Your task:
Whenever a line in the data holds the string "part", pull that line out.

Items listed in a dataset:
· · ·

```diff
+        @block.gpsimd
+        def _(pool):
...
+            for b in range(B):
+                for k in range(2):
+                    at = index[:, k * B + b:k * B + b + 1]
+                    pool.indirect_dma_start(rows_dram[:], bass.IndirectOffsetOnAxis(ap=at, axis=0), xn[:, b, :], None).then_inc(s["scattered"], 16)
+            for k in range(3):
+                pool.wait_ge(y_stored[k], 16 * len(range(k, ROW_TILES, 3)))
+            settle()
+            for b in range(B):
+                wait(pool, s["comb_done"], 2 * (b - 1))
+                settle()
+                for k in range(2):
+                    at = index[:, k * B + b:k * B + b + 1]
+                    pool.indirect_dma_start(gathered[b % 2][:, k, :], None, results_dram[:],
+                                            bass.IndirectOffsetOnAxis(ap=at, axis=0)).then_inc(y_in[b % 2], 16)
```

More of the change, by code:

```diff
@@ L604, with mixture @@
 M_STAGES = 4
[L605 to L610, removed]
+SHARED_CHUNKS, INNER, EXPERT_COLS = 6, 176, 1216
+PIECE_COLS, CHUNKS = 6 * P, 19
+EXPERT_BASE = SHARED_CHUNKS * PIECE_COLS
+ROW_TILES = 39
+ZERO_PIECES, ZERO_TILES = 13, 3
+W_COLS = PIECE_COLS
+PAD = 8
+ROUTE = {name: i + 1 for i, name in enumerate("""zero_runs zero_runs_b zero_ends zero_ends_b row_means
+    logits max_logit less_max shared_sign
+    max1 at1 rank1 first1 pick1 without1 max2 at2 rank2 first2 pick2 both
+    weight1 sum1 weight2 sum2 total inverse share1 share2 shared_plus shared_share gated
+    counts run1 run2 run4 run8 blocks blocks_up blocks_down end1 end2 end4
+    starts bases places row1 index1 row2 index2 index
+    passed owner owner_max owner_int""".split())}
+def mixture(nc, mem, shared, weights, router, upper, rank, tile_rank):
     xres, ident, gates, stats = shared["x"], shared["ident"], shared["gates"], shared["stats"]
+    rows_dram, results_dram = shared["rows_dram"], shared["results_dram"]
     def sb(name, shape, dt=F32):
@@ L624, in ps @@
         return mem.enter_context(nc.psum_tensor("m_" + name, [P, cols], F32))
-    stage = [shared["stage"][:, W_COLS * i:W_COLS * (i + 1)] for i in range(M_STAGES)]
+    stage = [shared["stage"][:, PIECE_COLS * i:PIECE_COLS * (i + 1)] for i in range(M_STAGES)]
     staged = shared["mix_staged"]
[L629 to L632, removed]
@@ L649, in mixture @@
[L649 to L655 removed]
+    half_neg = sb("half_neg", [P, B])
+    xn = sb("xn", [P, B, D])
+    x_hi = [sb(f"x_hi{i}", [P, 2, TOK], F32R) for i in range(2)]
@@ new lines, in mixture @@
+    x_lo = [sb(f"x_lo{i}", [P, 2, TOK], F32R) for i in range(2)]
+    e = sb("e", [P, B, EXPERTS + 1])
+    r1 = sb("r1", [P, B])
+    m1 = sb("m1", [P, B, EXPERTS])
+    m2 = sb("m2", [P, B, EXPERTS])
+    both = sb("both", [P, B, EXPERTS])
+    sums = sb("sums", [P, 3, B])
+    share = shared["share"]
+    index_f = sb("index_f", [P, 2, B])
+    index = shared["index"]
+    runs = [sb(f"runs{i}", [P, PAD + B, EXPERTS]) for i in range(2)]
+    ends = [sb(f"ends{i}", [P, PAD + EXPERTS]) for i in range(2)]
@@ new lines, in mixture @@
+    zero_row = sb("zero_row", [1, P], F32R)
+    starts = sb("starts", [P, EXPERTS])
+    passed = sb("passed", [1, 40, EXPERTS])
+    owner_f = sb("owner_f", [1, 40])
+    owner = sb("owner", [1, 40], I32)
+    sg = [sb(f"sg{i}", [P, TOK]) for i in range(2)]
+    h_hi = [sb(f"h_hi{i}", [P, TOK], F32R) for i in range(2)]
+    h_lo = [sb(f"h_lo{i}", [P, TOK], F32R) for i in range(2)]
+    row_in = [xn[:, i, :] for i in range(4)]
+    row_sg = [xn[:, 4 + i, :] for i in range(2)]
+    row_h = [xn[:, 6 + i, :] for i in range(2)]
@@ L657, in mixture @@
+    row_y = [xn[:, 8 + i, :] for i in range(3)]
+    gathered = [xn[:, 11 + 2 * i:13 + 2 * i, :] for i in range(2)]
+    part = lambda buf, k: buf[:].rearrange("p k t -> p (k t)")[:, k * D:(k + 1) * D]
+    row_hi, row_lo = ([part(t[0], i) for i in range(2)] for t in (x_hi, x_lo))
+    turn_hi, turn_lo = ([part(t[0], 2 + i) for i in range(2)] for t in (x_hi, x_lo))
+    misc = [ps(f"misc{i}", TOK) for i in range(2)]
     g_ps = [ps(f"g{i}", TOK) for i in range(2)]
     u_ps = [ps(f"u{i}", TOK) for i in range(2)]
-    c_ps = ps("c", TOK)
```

· · ·

Exercise output:
+    part = lambda buf, k: buf[:].rearrange("p k t -> p (k t)")[:, k * D:(k + 1) * D]
+    row_hi, row_lo = ([part(t[0], i) for i in range(2)] for t in (x_hi, x_lo))
+    turn_hi, turn_lo = ([part(t[0], 2 + i) for i in range(2)] for t in (x_hi, x_lo))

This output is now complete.